What is required :: The expected answer is every line of the material that contains the word "singly".

Dataset records ::

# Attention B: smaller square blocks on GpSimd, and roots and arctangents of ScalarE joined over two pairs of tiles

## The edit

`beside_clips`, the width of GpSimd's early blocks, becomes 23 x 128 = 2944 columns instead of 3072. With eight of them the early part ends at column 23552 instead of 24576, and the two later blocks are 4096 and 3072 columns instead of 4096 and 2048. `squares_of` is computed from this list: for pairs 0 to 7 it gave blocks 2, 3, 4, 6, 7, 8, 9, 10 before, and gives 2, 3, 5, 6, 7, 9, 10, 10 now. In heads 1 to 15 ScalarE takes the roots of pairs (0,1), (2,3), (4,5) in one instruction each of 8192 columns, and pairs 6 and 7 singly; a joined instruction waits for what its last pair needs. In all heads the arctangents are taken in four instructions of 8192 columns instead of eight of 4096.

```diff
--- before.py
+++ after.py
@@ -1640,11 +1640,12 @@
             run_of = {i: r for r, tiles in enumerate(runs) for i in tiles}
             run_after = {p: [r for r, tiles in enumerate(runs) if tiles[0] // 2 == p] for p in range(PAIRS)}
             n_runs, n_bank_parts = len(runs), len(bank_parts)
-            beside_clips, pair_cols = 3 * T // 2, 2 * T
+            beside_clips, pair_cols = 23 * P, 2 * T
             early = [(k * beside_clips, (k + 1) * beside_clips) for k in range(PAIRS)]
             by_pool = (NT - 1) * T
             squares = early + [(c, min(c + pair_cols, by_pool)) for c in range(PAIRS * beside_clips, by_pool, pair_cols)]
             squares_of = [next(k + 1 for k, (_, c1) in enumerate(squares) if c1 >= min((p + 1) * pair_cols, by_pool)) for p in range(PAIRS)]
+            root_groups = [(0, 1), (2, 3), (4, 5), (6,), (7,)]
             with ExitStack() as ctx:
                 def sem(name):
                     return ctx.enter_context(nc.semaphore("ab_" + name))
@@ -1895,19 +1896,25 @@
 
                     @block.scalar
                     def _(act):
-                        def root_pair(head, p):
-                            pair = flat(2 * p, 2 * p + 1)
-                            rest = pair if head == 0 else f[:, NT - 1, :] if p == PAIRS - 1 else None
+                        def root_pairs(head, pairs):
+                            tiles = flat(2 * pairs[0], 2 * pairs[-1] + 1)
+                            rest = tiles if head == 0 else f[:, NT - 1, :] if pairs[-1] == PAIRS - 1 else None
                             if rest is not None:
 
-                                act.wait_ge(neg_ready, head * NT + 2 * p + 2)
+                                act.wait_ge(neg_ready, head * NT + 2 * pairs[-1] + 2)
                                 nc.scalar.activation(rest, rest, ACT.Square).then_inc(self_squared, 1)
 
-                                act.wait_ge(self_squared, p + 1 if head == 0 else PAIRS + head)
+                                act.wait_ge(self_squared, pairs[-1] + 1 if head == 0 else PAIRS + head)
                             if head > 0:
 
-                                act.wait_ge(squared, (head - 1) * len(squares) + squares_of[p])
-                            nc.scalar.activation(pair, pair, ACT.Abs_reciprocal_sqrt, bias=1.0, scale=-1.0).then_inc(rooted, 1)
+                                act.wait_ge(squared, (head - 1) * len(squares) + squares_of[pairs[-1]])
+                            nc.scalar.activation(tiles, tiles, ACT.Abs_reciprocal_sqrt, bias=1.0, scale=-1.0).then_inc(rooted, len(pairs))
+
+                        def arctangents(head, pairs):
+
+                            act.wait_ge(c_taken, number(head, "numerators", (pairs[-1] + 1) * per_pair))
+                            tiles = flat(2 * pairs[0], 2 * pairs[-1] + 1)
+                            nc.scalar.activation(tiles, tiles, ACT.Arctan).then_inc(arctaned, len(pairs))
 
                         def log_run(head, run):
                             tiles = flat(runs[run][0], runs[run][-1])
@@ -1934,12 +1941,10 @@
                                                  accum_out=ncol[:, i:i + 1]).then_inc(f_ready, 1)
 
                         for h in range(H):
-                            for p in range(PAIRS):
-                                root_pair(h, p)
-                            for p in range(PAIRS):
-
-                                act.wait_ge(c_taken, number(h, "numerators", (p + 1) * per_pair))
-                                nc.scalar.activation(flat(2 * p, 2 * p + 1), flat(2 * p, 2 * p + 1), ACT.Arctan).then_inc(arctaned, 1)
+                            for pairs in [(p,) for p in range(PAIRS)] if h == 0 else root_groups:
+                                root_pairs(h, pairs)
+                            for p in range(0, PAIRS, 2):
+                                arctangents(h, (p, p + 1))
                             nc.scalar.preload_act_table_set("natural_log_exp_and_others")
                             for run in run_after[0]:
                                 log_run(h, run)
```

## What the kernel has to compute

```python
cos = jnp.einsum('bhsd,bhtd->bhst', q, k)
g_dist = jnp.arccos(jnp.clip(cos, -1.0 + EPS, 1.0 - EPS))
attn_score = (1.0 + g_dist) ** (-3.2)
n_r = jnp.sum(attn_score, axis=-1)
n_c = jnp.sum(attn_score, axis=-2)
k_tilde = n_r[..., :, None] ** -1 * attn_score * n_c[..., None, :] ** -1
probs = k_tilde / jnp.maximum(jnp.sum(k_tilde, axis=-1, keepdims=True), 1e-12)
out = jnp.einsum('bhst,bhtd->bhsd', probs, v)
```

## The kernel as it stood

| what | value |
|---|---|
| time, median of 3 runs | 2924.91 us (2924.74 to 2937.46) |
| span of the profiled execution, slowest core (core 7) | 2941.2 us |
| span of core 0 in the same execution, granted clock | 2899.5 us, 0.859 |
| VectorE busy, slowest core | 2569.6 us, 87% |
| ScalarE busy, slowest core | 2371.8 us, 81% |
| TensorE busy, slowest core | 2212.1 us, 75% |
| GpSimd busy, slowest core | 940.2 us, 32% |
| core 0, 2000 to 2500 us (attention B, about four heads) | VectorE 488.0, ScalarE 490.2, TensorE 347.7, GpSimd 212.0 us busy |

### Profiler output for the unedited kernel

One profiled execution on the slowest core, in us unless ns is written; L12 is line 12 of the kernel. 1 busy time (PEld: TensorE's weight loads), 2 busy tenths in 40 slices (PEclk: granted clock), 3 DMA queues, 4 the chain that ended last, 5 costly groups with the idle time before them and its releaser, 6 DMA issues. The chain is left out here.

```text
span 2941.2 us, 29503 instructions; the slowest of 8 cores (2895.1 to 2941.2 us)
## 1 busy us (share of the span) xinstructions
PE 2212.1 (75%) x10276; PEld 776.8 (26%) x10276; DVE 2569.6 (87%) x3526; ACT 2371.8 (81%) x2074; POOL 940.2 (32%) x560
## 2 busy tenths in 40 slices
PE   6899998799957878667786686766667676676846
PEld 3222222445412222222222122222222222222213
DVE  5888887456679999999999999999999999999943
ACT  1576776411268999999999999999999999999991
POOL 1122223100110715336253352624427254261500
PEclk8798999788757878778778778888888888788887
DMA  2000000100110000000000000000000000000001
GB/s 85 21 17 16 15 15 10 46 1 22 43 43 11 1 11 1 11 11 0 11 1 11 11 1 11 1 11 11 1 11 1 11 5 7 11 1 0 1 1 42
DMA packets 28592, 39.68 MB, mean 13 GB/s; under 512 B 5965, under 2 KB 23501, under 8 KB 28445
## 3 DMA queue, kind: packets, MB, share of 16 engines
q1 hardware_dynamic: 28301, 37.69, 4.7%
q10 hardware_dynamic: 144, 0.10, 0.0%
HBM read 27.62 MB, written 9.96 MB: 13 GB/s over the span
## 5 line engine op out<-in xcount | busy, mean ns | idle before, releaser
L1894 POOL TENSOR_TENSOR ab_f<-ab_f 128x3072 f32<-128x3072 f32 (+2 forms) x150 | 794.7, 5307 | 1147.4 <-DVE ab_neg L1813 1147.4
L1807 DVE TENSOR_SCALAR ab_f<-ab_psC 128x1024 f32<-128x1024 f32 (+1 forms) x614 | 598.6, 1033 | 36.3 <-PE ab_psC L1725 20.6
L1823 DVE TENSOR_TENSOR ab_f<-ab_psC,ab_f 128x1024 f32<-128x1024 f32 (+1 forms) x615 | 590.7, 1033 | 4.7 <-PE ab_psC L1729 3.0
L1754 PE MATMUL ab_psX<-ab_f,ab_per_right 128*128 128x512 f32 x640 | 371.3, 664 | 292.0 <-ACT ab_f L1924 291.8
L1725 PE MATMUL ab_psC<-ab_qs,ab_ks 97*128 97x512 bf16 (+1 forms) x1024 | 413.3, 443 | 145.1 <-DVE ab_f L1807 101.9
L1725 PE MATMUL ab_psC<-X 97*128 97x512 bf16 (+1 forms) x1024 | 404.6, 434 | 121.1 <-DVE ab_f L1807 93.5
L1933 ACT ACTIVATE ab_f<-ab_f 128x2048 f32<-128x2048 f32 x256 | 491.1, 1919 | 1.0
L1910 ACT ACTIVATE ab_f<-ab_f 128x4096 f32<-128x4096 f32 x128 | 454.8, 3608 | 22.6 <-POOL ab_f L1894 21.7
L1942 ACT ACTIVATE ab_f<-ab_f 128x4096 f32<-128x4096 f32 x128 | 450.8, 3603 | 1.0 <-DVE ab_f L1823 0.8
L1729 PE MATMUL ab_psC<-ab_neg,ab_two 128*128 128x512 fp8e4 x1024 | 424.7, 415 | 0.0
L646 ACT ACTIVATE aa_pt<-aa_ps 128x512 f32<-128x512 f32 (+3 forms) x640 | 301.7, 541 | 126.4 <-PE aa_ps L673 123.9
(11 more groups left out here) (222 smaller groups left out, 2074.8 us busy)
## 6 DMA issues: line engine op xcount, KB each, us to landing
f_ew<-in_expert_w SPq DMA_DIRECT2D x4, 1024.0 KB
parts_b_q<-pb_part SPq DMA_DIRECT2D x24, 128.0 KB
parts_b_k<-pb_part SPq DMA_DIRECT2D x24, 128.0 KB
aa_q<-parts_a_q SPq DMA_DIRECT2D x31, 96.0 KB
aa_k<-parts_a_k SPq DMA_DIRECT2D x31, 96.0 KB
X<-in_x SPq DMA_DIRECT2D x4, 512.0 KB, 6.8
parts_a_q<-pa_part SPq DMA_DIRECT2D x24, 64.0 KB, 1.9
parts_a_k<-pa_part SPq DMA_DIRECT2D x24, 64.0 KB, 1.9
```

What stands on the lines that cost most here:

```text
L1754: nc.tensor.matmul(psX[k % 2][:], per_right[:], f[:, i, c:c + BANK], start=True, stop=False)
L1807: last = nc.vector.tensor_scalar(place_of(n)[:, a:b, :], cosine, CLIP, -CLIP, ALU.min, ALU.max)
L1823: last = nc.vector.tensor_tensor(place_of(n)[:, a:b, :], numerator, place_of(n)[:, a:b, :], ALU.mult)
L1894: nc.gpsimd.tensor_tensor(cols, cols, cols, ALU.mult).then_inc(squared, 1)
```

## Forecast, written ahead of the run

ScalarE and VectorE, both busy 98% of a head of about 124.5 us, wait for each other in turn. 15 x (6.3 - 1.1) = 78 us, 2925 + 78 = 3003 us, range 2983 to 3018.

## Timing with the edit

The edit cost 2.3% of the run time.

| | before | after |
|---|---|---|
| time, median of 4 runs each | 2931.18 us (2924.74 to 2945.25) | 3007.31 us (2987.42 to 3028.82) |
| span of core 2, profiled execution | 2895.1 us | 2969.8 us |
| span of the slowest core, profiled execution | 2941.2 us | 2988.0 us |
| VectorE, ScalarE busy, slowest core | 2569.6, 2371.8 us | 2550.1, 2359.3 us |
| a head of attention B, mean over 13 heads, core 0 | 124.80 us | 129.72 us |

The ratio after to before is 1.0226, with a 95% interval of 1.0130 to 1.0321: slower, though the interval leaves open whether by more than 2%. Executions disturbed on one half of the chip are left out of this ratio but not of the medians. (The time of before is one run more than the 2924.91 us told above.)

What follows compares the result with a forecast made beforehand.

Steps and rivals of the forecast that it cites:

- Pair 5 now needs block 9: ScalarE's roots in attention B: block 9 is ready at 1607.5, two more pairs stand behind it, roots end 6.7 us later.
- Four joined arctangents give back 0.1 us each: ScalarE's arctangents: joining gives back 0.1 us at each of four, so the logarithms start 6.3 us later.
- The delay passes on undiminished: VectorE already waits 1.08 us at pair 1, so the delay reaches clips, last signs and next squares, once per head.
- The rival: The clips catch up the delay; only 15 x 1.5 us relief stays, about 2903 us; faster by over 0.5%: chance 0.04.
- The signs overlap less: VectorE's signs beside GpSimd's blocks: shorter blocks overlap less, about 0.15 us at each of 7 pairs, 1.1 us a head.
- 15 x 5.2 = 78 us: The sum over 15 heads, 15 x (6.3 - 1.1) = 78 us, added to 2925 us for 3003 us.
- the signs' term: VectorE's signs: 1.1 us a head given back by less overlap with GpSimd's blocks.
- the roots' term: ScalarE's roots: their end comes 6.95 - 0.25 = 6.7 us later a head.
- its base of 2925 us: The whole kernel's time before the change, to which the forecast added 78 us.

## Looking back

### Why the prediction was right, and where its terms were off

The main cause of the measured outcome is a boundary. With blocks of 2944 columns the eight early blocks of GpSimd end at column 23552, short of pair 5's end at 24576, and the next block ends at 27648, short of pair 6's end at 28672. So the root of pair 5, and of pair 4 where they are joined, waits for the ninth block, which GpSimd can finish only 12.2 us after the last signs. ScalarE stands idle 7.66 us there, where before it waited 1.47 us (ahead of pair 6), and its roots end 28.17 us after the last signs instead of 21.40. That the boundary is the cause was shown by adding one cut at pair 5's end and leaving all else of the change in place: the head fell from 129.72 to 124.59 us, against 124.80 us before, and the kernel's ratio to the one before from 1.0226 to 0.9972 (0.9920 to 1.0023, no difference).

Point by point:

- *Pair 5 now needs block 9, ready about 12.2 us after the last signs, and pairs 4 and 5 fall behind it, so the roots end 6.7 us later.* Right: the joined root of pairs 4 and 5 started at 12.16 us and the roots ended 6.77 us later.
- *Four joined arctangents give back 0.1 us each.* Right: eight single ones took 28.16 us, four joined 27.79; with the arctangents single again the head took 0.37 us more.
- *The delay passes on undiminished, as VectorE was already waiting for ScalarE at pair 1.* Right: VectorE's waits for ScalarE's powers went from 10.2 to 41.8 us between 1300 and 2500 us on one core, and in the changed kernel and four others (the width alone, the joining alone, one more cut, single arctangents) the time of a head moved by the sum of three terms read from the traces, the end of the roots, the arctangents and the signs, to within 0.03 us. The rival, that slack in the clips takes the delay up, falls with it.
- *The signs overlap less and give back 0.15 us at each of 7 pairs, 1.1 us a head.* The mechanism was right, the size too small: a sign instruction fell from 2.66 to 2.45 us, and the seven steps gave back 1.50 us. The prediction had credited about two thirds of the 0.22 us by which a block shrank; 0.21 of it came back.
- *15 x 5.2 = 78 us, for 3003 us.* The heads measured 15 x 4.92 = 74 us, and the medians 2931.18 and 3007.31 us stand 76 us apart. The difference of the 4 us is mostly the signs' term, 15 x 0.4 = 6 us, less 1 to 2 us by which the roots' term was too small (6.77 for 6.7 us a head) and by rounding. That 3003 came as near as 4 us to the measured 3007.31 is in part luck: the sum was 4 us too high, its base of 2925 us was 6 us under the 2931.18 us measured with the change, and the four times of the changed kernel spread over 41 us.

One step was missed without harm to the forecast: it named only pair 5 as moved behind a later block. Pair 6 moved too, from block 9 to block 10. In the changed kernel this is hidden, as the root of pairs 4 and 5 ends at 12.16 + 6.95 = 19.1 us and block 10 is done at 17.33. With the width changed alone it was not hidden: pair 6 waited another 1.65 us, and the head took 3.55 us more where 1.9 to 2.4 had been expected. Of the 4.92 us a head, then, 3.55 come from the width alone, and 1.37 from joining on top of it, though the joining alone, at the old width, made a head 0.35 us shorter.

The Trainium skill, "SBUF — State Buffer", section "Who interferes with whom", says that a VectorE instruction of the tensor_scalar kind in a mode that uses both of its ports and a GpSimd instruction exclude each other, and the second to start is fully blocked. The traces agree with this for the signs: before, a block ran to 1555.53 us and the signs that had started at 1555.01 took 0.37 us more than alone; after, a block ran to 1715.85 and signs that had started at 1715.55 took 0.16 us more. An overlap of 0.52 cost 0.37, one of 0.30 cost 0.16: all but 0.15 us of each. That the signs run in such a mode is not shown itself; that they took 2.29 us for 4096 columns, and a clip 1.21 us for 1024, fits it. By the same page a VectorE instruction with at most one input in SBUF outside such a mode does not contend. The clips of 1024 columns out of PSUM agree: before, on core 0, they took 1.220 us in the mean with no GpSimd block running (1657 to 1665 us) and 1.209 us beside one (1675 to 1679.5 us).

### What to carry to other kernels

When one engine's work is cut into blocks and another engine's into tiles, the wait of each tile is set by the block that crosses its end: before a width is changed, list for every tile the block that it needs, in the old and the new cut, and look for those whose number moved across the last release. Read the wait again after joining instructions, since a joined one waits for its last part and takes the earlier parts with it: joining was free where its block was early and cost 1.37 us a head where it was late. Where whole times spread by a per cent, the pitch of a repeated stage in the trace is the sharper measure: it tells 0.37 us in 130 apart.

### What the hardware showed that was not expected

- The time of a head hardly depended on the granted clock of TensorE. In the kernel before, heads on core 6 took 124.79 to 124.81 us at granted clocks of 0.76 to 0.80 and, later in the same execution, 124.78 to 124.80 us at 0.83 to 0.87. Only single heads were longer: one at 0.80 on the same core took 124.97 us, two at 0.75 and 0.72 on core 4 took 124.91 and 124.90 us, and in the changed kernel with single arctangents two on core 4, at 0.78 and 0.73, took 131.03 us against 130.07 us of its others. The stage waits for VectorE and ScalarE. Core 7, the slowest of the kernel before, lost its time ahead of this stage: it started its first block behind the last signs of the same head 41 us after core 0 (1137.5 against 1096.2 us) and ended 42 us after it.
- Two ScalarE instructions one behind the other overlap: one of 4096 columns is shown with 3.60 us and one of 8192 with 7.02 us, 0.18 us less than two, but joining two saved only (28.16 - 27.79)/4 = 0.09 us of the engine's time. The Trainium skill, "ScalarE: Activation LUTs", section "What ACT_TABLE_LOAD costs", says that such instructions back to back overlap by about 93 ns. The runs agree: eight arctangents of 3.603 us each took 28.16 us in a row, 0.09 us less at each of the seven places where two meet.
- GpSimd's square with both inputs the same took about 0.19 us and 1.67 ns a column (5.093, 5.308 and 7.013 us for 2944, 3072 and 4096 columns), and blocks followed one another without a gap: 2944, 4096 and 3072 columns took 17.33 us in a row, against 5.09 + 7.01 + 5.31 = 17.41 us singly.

Answer to the problem ::
`beside_clips`, the width of GpSimd's early blocks, becomes 23 x 128 = 2944 columns instead of 3072. With eight of them the early part ends at column 23552 instead of 24576, and the two later blocks are 4096 and 3072 columns instead of 4096 and 2048. `squares_of` is computed from this list: for pairs 0 to 7 it gave blocks 2, 3, 4, 6, 7, 8, 9, 10 before, and gives 2, 3, 5, 6, 7, 9, 10, 10 now. In heads 1 to 15 ScalarE takes the roots of pairs (0,1), (2,3), (4,5) in one instruction each of 8192 columns, and pairs 6 and 7 singly; a joined instruction waits for what its last pair needs. In all heads the arctangents are taken in four instructions of 8192 columns instead of eight of 4096.
- GpSimd's square with both inputs the same took about 0.19 us and 1.67 ns a column (5.093, 5.308 and 7.013 us for 2944, 3072 and 4096 columns), and blocks followed one another without a gap: 2944, 4096 and 3072 columns took 17.33 us in a row, against 5.09 + 7.01 + 5.31 = 17.41 us singly.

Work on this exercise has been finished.